One can then get a quick and dirty summary of how many genes are differentially expressed, setting the FDR threshold,where the "fdr" and "BH" methods are synonymous for Benjamini Hochberg adjusted p-values.

13. Get summary table:
```{r,echo=TRUE}
summary(decideTests(fit,adjust.method="fdr",p.value = 0.05))
```
One piece of important info is the factor relative to which logfold change is being calculated, i.e. low will be the numerator for logfold change calculations.

14. Explore the data by extracting the top 10 DE genes (sorted by p-value):
```{r,echo=TRUE}
topTable(fit, adjust="BH",resort.by="P")
```
The full table will be useful for many purposes, such as creating custom MA or volcano plots with color-coding and symbols to meet your needs.
15. Create a table of all genes (significant and not)
```{r,echo=TRUE}
all_genes<-topTable(fit, adjust="BH",coef="templow", p.value=1, number=Inf ,resort.by="P")
```
coeff = the coefficient or contrast you want to extract  
number = the max number of genes to list  
adjust = the P value adjustment method  
resort.by determines what criteria with which to sort the table  

## Analysis of a 2-factor design
Extending limma to analyze more complex designs is relatively straightforward.
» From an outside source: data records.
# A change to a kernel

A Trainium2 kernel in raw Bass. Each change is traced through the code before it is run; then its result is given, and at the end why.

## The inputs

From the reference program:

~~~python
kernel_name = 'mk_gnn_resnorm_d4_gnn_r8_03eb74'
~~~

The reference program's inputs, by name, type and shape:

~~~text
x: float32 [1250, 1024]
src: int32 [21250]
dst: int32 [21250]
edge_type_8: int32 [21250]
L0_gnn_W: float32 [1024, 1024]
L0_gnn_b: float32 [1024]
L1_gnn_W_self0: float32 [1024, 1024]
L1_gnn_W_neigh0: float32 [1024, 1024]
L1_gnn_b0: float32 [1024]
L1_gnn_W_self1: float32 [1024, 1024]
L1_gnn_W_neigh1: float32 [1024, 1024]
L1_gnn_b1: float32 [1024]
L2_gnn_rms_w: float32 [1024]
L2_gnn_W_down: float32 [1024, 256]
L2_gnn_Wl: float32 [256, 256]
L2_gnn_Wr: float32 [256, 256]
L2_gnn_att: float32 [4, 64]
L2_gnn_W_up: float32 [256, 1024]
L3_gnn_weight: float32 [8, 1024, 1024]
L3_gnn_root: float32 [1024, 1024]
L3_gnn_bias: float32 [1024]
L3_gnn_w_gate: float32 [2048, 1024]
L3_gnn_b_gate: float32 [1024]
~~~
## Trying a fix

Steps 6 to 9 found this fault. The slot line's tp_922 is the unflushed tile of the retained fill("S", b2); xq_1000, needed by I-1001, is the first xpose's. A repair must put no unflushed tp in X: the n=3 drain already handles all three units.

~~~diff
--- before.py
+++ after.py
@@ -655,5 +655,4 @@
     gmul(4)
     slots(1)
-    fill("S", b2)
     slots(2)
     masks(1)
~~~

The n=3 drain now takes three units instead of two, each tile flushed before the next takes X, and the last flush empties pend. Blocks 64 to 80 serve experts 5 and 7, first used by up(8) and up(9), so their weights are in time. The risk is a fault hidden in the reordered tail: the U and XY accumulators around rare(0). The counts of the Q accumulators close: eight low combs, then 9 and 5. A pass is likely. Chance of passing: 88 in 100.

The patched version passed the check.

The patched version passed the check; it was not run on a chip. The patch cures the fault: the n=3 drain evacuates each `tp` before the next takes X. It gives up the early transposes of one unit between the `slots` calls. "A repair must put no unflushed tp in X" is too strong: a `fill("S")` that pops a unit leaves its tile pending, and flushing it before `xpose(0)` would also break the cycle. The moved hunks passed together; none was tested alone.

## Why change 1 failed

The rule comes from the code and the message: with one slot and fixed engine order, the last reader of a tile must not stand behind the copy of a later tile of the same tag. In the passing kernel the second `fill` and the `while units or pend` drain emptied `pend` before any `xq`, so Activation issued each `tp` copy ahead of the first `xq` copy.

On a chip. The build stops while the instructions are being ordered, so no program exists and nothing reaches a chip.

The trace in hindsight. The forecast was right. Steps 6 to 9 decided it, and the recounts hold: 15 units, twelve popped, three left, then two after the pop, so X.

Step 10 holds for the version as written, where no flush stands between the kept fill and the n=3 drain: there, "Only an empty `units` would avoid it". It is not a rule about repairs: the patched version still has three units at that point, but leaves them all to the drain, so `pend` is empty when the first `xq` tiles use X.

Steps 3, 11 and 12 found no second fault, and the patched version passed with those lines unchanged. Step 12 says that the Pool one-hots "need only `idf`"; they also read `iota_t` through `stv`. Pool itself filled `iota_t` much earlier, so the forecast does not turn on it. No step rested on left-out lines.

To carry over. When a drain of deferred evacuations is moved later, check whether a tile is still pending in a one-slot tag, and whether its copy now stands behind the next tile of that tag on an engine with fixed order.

A key part is to specify the design matrix properly. For the 2-factor design, one would do this as follows:
16. Construct the design matrix to incorporate temperate and population effects
```{r,echo=TRUE}
population <- factor(s2c$population)
temperature <- factor(s2c$temp, levels=c("low","high"))
design_2factor<- model.matrix(~population+temperature)
design_2factor
```
Then, you would proceed with DE analysis in a similar fashion as with the single factor experiment described above.